[Collected data entries]

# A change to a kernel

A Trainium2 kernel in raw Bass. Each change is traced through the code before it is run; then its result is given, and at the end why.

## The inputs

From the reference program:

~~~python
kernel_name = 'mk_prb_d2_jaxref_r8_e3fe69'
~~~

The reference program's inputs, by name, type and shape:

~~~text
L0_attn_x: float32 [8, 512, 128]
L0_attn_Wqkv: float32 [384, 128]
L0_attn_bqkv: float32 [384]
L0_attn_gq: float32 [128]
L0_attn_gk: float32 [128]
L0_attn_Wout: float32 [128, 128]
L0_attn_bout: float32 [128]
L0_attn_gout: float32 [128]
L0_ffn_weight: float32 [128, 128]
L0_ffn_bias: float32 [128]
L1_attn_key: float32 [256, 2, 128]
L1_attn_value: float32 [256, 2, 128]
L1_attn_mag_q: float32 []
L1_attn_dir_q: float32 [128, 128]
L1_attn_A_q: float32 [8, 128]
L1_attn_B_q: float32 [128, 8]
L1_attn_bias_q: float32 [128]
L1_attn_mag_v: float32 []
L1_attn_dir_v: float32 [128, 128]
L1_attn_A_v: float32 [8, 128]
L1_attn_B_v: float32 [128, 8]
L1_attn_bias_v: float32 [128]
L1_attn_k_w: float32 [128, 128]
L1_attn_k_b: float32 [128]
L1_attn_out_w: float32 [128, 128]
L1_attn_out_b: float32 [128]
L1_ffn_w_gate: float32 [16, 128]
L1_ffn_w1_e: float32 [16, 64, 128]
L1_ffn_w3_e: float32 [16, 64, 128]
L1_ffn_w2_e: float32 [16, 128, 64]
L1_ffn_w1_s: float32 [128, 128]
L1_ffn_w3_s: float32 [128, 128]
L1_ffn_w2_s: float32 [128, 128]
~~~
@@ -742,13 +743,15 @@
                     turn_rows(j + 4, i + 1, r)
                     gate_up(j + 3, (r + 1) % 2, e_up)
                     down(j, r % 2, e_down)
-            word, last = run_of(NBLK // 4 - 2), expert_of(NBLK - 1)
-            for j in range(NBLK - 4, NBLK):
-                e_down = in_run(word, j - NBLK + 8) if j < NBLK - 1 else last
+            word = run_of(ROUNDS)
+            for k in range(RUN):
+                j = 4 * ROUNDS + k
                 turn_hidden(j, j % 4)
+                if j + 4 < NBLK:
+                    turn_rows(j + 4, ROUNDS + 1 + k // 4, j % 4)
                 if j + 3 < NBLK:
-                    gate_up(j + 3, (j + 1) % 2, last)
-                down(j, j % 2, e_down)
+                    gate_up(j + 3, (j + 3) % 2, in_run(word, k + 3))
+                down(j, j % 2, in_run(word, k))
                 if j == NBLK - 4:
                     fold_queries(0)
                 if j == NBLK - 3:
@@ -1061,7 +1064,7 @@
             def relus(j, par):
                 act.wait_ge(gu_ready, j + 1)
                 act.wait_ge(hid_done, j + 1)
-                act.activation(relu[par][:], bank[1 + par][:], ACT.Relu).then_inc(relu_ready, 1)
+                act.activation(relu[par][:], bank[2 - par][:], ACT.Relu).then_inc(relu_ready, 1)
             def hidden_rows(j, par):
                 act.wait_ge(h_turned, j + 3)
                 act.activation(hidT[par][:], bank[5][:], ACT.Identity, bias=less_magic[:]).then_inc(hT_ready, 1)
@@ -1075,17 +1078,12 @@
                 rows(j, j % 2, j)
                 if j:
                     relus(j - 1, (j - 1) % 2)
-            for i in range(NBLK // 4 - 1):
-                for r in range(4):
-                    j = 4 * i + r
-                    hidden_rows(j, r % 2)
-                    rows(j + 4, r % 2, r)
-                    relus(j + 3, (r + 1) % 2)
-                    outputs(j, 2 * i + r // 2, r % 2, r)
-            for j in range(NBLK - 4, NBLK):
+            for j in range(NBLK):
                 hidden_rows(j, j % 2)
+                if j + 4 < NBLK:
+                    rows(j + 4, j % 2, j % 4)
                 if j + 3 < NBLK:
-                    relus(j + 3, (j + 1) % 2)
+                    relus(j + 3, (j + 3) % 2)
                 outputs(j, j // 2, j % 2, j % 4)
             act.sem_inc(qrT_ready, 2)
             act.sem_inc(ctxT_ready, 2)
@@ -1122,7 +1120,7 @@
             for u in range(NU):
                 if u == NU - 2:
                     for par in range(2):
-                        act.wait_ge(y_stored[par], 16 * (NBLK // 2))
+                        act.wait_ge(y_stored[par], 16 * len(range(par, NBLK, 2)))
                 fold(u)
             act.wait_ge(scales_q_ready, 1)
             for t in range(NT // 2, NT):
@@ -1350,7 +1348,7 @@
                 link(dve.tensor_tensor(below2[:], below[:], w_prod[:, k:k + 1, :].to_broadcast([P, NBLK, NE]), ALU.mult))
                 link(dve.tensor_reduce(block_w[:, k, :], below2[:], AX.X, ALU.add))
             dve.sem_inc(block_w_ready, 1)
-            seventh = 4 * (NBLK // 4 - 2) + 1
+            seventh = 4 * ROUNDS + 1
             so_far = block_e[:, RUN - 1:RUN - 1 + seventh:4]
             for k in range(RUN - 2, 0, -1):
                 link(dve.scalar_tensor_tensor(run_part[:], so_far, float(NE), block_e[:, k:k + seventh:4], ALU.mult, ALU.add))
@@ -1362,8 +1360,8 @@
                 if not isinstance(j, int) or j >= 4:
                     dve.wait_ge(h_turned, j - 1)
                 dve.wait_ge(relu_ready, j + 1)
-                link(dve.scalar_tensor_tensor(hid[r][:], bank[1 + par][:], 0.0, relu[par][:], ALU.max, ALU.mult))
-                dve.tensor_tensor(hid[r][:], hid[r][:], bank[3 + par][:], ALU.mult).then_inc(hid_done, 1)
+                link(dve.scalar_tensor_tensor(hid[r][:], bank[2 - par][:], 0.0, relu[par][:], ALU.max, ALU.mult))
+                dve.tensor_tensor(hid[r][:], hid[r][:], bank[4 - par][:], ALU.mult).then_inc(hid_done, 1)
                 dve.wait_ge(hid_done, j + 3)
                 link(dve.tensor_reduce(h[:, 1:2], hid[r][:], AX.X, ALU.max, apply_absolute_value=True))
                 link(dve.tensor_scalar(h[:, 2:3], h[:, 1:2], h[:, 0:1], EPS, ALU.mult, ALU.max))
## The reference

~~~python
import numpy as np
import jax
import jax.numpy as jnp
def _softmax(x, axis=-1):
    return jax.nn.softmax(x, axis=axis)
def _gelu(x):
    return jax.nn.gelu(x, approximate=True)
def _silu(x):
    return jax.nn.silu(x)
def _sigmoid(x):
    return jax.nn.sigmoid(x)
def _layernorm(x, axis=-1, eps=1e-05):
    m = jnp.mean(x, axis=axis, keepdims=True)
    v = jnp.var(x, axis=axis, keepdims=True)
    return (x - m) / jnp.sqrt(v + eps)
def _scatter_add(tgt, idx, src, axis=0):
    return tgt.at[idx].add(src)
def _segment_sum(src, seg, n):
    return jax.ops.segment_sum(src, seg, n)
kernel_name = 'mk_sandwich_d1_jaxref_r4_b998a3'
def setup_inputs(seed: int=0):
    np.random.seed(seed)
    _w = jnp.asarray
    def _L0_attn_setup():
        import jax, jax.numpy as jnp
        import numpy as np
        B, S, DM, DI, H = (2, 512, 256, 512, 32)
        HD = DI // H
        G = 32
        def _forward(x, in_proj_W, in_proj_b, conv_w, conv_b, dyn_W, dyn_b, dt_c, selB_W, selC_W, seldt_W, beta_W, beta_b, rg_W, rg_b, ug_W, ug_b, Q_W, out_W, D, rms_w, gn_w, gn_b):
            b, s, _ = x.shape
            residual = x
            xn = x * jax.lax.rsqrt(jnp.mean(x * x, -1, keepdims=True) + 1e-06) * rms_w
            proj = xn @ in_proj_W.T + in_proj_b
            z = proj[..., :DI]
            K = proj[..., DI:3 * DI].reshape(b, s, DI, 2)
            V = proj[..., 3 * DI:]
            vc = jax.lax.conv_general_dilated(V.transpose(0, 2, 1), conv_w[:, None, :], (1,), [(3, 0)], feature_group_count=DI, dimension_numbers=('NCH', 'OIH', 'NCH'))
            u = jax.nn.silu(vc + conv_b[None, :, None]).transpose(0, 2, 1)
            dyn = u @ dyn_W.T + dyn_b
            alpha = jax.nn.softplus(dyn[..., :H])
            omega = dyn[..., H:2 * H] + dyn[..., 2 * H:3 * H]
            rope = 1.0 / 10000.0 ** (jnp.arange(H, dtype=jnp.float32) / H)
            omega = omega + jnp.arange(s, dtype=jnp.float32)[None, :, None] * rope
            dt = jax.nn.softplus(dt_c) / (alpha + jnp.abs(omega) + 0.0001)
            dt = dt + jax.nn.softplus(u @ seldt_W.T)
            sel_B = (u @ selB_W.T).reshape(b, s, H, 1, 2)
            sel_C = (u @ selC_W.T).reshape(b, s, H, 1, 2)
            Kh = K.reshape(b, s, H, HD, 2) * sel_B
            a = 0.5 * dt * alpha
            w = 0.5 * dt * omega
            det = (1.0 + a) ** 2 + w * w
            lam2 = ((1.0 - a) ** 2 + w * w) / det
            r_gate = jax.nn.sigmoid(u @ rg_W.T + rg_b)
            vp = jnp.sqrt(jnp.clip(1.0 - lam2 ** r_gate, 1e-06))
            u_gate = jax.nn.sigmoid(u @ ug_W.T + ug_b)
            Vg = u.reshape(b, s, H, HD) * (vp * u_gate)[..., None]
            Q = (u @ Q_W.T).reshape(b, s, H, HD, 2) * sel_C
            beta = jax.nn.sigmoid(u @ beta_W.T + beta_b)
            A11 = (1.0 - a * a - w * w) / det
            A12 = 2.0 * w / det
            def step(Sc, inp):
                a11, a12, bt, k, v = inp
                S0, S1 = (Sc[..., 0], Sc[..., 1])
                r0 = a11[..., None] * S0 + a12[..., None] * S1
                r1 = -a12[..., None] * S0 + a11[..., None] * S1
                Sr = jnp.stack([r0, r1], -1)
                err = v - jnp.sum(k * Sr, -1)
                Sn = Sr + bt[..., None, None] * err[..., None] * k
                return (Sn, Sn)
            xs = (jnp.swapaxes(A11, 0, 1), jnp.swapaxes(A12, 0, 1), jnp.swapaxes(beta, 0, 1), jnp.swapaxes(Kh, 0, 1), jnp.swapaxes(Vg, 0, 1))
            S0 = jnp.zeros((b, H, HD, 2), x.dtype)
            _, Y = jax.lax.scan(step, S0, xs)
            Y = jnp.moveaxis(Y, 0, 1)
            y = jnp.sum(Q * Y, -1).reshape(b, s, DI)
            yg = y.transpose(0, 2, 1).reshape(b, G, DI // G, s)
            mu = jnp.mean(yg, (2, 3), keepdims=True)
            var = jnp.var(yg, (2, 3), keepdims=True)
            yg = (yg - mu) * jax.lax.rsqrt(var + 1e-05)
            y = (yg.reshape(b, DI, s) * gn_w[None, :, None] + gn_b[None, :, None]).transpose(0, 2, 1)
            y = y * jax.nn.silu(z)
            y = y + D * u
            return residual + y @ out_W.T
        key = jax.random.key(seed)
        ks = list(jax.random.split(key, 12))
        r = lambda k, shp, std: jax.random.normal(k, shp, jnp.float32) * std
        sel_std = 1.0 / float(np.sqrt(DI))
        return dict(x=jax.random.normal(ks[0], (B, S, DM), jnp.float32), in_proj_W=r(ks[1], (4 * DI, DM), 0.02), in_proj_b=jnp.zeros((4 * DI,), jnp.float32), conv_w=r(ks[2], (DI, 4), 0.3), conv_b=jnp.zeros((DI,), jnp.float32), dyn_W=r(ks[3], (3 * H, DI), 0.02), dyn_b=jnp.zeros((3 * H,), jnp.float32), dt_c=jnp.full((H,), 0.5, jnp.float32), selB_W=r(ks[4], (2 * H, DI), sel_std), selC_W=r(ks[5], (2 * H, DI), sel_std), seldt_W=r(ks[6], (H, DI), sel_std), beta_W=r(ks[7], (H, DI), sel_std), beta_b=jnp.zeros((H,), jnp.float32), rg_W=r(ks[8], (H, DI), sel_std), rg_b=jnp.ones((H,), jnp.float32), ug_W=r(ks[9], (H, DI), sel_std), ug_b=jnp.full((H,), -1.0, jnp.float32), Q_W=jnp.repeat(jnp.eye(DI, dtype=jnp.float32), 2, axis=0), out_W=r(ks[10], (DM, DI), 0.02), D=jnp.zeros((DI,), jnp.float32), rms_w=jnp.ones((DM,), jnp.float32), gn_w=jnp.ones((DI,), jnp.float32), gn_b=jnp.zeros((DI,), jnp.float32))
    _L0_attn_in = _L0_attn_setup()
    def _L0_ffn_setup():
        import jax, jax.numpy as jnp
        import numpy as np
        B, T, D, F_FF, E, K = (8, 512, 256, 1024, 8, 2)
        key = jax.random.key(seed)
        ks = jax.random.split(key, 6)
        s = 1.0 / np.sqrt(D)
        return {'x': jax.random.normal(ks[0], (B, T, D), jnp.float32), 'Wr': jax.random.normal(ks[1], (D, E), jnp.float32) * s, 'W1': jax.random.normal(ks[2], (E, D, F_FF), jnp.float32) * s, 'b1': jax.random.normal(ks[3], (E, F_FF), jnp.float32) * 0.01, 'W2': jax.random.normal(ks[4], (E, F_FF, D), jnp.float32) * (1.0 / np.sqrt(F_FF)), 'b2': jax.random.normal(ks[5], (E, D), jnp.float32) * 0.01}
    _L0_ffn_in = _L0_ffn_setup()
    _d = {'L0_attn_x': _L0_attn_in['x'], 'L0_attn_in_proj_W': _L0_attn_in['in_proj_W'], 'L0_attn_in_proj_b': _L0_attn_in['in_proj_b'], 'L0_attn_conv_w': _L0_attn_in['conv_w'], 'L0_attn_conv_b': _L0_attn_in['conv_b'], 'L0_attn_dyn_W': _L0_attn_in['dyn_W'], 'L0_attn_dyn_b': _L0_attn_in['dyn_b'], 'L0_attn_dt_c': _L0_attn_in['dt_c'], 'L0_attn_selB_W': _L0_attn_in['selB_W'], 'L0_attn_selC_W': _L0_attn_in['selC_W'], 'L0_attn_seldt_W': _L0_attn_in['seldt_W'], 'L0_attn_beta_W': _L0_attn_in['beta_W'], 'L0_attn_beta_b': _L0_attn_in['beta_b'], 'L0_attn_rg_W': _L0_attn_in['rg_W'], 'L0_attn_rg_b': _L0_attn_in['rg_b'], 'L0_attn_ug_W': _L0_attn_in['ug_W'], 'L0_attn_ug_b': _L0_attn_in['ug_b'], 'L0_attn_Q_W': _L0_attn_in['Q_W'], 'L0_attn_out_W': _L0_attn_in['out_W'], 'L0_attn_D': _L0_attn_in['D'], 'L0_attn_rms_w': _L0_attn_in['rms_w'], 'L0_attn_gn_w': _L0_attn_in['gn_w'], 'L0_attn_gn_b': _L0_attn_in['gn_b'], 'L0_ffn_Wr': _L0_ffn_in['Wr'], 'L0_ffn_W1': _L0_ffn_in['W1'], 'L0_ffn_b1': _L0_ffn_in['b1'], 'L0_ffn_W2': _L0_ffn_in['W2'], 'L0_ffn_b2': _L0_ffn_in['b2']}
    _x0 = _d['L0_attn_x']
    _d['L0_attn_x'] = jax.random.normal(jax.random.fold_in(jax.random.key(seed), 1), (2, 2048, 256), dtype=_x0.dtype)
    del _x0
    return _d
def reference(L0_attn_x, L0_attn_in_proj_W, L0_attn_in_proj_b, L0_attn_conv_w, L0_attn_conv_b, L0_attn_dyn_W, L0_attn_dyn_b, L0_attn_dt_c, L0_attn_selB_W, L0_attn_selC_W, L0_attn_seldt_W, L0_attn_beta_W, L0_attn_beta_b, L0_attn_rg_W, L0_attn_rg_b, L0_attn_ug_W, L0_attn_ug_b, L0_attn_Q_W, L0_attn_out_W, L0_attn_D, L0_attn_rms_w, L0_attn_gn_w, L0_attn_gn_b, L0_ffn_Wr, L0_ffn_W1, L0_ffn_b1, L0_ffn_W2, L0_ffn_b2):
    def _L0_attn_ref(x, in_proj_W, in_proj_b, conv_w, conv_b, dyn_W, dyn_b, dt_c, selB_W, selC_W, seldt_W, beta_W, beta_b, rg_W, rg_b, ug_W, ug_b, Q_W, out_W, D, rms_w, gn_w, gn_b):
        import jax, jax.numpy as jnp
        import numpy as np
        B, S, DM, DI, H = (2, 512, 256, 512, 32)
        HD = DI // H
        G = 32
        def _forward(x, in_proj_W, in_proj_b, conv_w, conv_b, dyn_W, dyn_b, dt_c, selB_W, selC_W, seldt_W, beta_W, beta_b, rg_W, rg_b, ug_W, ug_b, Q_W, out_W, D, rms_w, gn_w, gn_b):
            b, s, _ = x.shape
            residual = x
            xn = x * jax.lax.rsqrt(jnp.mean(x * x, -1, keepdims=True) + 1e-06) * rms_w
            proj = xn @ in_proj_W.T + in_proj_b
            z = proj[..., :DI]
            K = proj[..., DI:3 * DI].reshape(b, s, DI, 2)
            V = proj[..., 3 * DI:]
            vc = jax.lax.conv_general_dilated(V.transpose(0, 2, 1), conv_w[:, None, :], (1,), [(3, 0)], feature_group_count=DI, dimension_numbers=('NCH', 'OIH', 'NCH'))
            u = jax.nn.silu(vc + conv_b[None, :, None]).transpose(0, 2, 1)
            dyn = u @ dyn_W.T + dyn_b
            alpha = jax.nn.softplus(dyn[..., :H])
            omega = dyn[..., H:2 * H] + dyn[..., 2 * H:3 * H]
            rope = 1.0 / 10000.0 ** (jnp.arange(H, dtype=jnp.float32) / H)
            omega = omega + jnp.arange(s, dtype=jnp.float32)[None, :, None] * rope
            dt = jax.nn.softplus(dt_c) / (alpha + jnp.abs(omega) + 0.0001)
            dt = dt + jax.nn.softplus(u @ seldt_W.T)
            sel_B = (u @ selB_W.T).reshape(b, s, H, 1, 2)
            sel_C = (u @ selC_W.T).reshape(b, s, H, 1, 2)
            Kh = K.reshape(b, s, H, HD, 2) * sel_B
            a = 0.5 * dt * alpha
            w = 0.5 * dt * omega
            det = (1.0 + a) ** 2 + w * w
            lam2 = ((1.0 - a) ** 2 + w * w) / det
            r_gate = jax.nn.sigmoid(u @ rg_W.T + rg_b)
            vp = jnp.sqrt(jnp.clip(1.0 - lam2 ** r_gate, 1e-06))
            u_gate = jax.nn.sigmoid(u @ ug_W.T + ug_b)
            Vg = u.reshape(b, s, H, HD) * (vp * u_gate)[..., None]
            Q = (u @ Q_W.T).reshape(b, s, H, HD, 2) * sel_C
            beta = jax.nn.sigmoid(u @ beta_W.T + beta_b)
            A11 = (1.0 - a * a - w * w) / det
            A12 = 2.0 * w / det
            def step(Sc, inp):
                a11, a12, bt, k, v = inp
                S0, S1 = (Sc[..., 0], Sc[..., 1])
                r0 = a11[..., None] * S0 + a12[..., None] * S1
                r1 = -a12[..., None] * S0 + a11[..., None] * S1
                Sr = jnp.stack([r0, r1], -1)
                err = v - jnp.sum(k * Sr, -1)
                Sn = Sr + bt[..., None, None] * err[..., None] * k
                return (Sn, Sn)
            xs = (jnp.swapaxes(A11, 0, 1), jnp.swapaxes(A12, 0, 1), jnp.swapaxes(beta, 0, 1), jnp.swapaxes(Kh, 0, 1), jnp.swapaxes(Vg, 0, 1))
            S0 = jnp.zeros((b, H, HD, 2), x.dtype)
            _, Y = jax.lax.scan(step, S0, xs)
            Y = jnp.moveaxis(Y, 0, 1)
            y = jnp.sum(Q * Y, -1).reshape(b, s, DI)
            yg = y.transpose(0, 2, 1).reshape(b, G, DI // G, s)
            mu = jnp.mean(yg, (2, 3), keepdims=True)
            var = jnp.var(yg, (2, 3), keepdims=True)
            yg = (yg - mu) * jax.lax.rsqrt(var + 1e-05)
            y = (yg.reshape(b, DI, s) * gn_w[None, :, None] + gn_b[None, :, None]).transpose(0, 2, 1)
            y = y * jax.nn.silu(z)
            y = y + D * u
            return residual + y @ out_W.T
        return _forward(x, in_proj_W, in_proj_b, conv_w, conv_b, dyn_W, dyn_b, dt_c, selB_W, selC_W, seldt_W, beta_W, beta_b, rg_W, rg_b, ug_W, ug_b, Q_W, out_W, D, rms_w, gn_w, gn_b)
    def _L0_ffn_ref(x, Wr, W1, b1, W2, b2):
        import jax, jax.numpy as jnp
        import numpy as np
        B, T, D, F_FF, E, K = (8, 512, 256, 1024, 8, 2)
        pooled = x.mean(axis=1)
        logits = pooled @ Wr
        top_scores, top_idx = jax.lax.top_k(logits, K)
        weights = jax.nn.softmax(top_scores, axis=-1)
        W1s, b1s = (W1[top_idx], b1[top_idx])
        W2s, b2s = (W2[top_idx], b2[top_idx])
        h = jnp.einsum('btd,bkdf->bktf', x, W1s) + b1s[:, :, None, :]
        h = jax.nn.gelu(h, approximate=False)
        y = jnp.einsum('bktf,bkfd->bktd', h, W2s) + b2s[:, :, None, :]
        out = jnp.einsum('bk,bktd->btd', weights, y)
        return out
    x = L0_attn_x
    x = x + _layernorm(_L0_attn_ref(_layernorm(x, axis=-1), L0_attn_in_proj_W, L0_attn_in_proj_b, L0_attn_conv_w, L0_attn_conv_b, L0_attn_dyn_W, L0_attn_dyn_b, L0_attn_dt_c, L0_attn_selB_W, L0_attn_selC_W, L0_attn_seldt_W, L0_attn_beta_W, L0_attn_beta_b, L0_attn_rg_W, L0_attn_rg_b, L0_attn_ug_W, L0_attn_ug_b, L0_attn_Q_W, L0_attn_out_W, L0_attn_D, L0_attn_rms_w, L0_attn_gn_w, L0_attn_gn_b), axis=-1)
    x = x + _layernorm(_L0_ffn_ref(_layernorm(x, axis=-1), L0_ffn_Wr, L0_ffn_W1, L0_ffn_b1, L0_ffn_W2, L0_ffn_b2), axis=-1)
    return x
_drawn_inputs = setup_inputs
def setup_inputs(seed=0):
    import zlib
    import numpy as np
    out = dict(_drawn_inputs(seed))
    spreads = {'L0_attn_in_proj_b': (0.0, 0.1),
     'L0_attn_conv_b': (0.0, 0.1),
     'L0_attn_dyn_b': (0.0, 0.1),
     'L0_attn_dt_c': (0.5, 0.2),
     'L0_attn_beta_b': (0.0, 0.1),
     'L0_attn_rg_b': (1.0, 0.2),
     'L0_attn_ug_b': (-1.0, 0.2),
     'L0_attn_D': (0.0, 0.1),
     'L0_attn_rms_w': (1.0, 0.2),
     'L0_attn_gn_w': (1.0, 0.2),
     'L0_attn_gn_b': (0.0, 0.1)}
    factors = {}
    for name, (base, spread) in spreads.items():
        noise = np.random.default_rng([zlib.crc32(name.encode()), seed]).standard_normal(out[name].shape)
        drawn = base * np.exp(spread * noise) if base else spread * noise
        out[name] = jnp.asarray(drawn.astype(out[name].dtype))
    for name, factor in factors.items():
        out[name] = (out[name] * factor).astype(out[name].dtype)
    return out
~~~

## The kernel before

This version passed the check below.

- **Activity**
Where does "asarray" appear in the records above? Copy each line that holds it.

- **Completed exercise**
    _w = jnp.asarray
        out[name] = jnp.asarray(drawn.astype(out[name].dtype))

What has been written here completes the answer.